Cloudflare — Use Cache Rules to bypass cache for paths matching /checkout*, /thank-you*, and /wp-json/flxwoo/*. If using Automatic Platform Optimization (APO), verify that checkout and thank-you URLs are in the APO exclusion list. Cloudflare’s “Cache Everything” page rule must not apply to these paths.

Nginx / FastCGI — Add fastcgi_cache_bypass map entries for /wp-json/flxwoo/, /checkout*, and /thank-you* at the server or location block level.

Varnish — Add pass conditions in vcl_recv for /wp-json/flxwoo/*, /checkout*, and /thank-you*.

Aggressive optimization plugins — Verify that no plugin is buffering, combining, or caching REST API responses or HTML responses for FlxWoo routes or page wrappers.

What Is Safe to Cache

Static assets (CSS, JS, images), non-dynamic pages, and REST endpoints that explicitly return Cache-Control: public. FlxWoo’s own endpoints never set public cache headers.
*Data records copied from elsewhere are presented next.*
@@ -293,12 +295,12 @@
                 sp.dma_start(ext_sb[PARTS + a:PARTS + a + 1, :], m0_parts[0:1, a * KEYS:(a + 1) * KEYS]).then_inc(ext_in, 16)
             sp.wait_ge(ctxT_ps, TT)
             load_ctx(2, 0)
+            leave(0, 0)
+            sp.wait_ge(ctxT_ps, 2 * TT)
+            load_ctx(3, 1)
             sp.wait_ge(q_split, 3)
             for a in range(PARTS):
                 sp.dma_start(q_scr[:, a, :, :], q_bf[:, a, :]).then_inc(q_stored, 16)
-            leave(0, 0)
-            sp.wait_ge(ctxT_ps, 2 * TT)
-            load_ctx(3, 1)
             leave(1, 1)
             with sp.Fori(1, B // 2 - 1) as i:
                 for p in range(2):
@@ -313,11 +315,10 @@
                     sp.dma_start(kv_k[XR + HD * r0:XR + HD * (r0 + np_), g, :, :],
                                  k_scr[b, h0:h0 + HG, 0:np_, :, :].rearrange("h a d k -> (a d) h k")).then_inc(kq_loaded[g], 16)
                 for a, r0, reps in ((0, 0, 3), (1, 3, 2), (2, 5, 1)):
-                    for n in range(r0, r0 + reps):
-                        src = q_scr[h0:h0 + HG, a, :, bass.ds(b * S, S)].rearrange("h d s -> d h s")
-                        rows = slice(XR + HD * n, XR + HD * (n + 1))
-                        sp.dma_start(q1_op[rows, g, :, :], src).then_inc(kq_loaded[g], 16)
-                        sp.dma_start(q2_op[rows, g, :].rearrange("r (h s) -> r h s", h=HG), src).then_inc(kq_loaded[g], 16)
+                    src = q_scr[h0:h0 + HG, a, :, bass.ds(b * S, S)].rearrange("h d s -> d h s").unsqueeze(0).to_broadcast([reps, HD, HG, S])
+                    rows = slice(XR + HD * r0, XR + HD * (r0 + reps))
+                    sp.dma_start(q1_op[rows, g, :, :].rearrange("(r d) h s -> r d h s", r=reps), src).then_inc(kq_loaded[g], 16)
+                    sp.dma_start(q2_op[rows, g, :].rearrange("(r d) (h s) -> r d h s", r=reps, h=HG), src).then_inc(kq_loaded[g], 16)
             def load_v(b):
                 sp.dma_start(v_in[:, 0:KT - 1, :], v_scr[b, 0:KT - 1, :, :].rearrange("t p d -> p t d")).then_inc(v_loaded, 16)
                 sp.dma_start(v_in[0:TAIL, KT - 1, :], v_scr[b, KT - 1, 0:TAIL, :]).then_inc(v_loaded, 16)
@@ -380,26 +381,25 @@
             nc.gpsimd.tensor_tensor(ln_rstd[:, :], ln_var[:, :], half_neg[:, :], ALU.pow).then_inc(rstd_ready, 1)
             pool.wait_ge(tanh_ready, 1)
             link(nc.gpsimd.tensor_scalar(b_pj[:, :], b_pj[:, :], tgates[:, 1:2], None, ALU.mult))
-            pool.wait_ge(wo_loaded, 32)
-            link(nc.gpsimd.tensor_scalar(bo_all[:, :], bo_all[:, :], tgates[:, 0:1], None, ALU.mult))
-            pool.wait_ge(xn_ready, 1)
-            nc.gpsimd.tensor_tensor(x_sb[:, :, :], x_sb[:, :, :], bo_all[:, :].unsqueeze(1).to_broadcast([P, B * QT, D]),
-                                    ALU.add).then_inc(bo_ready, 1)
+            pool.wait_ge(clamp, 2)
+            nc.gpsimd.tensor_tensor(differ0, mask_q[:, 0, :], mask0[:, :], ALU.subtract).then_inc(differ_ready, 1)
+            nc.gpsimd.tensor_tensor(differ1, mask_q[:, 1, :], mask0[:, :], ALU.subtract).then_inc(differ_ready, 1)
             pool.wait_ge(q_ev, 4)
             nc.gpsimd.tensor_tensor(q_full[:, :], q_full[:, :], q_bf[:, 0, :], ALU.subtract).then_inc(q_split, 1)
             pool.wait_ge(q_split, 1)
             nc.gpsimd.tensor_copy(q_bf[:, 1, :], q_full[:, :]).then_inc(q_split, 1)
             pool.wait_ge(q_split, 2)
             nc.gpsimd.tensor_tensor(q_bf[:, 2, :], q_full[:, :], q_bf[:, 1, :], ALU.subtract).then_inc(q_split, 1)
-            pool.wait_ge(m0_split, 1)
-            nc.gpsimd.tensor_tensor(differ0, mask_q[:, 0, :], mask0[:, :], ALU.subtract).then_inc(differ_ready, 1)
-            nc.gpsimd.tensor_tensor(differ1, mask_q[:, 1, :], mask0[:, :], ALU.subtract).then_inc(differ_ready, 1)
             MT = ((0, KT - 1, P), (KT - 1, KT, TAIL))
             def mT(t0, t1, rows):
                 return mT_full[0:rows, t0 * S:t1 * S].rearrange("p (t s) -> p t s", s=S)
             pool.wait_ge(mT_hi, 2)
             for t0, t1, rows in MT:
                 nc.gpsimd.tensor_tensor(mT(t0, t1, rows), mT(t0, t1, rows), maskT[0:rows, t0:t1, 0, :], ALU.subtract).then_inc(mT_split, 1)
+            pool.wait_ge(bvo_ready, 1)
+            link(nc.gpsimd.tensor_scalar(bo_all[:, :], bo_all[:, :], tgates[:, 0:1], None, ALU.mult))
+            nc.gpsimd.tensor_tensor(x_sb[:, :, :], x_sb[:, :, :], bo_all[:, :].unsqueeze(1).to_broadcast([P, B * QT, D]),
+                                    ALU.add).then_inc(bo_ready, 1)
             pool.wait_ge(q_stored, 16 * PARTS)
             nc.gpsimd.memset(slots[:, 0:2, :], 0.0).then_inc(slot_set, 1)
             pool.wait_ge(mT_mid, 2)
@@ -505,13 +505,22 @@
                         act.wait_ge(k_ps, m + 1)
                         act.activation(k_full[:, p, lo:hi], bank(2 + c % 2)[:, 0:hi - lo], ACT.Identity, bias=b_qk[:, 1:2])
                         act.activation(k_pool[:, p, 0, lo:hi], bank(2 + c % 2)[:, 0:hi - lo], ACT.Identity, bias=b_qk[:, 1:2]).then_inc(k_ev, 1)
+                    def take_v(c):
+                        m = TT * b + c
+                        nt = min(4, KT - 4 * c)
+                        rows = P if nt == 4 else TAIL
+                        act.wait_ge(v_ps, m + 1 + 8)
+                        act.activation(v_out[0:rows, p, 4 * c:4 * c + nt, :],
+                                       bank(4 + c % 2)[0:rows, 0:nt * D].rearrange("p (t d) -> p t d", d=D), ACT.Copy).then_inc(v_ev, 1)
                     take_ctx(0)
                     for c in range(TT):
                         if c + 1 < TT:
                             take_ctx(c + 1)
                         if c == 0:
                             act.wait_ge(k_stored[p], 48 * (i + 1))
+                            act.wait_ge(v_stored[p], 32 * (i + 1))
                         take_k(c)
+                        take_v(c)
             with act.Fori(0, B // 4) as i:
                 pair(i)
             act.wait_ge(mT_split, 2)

Full Configuration Reference

Detailed per-system instructions, verification commands, and symptom diagnostics are in docs/cache-configuration.md.

Requirements

• WordPress 6.0 or later
• PHP 8.0 or later
• WooCommerce (active; declared as a required plugin)
• Stripe account with Checkout enabled (for payment features)
• MySQL 5.7+ or MariaDB 10.3+

Operational Notes

• Health endpoint: GET /wp-json/flxwoo/v1/health always returns HTTP 200 when the plugin is active. Suitable for uptime monitoring and deployment verification.
• Logging: Structured logging for checkout and payment events. Useful for incident response and debugging in production environments.
• Database setup: Required tables are created automatically on activation. Schema migrations run silently on upgrade — no manual steps required.
• Data on uninstall: Data is preserved by default when the plugin is deleted. To remove all FlxWoo data, enable Delete all data on uninstall in FlxWoo Settings > Data before deleting the plugin.
• Idempotency: Checkout idempotency is database-backed, making the system safe for concurrent requests and browser retries.
• Stripe return flow: Order identity is carried via URL parameters after Stripe redirect, not session state. This makes the return path resilient to session loss between payment and confirmation.

Security

• All REST endpoints enforce WordPress capability checks before processing requests.
• Input is validated and sanitized at the API boundary and within the service layer.
• All PHP files include an ABSPATH guard to prevent direct execution.
• Database queries use prepared statements throughout.
• PHP CodeSniffer with WordPress Coding Standards and security sniffs is enforced as a release gate.

Limitations

• Requires WooCommerce to be active. FlxWoo will not initialize without it.
• Stripe integration requires an active Stripe account with Checkout enabled.
• Server-side rendering requires a live PHP execution environment. Fully static deployments are not supported.
• All FlxWoo REST endpoints must not be behind a full-page or CDN cache layer.
• Product page rendering via the Render service is currently limited to simple products (including virtual). Variable, external, and other product types fall back to native WordPress/WooCommerce templates.